Now which kind of Ferrite CM choke can you get?

I forgot some OP's may not want to actually learn just want a crystal ball solution.

Things to do:

  • make sure all sensor electronic circuits are far away from the HV generator and twisted pair wires going to the fence at right angles to the sensor STP wire pair shielded . Keep at least 10m away from the generator and wire pair to fence.

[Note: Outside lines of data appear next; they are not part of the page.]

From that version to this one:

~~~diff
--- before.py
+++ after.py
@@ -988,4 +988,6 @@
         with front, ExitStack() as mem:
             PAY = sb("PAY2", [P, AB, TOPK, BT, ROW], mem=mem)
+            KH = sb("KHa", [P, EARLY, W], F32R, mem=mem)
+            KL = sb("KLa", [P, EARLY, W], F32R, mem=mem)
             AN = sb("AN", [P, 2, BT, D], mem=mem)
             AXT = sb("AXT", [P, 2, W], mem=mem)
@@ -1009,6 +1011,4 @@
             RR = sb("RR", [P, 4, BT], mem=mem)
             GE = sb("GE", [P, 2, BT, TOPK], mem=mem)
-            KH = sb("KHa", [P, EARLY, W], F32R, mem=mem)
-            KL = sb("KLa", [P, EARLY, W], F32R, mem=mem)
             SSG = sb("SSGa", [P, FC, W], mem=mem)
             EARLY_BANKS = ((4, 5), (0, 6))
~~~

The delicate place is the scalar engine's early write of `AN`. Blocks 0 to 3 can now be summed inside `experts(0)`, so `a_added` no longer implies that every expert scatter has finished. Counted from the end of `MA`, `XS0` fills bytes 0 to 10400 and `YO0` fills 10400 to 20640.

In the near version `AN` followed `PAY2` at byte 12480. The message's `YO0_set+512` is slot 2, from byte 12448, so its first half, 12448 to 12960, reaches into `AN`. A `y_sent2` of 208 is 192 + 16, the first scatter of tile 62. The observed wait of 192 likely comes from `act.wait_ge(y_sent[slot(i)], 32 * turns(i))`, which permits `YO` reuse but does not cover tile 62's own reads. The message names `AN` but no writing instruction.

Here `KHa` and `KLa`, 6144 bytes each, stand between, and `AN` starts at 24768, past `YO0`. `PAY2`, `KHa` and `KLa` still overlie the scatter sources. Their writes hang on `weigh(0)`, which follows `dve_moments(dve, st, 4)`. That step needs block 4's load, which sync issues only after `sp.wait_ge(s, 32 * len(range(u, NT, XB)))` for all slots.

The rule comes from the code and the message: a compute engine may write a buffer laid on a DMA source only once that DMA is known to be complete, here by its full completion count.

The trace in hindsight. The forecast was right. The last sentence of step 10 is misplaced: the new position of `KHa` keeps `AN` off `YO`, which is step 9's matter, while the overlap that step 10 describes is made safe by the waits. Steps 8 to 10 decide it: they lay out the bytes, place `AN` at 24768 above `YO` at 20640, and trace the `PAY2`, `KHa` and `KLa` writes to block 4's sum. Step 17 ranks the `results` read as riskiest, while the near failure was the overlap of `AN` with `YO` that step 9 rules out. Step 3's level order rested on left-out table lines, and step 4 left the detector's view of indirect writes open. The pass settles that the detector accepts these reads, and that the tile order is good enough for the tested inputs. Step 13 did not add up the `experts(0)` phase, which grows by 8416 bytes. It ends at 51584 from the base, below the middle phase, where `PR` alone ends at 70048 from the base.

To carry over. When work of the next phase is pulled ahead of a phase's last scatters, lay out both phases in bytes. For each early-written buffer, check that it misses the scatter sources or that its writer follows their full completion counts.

    • STP shielded twisted pair balances much of the spectral E field ingress and isolation distance reduces the H field current coupling
    • generator and sensor wire pair at right angles reduces the antenna coupling of EMI pulses between 2 wire pairs.
    • use a current loop around the generator feed wire with a few turns to detect high current pulse as your air gapped current sensor into coax or STP sensor wires.
    • terminate the wires with matched impedance such as 120~220 Ohms or STP or 75 Ohms for video coax,
    • use a CLC balun or CM choke rated for RF as your signal conditioner input. This raises the CM impedance and the shunt cap attenuates it slightly.
    • What you want is a 1us risetime pulse and not a 1ns Rise time pulse that spews noise voltage into sub-picofarad stray capacitance.
    • terminate it with the matched impedance
    • add more current sense wire turns or use a Rogowski coil if you are really keen but not necessary.
  • I have used these techniques successfully over 40 years in many applications

  • My 1st experience in late 70's was measuring the power of 100kA fusion arc welding of Zirc-steel tween two 4"Diameter tube
  • My most recent experience was measuring pulse power of a 20kV pulse inside transformer oil like a HIPOT test before the onset of corona in a 5MVA power transformer.

The pulse measures only 2 watts or 10V into 50 Ohms from a 20kV/mm dielectric test using a small 1 turn loop to coax.

enter image description here

(not I, but a keen builder of HV multipliers.

This is a small partial discharge pulse measured using the above method on 50 Ohm coax terminated by 50 Ohms, similar to a small fence discharge or a Hipot bug zap. I used an old LeCroy scope to capture the image. The 1ns rise time is limited only by the scope.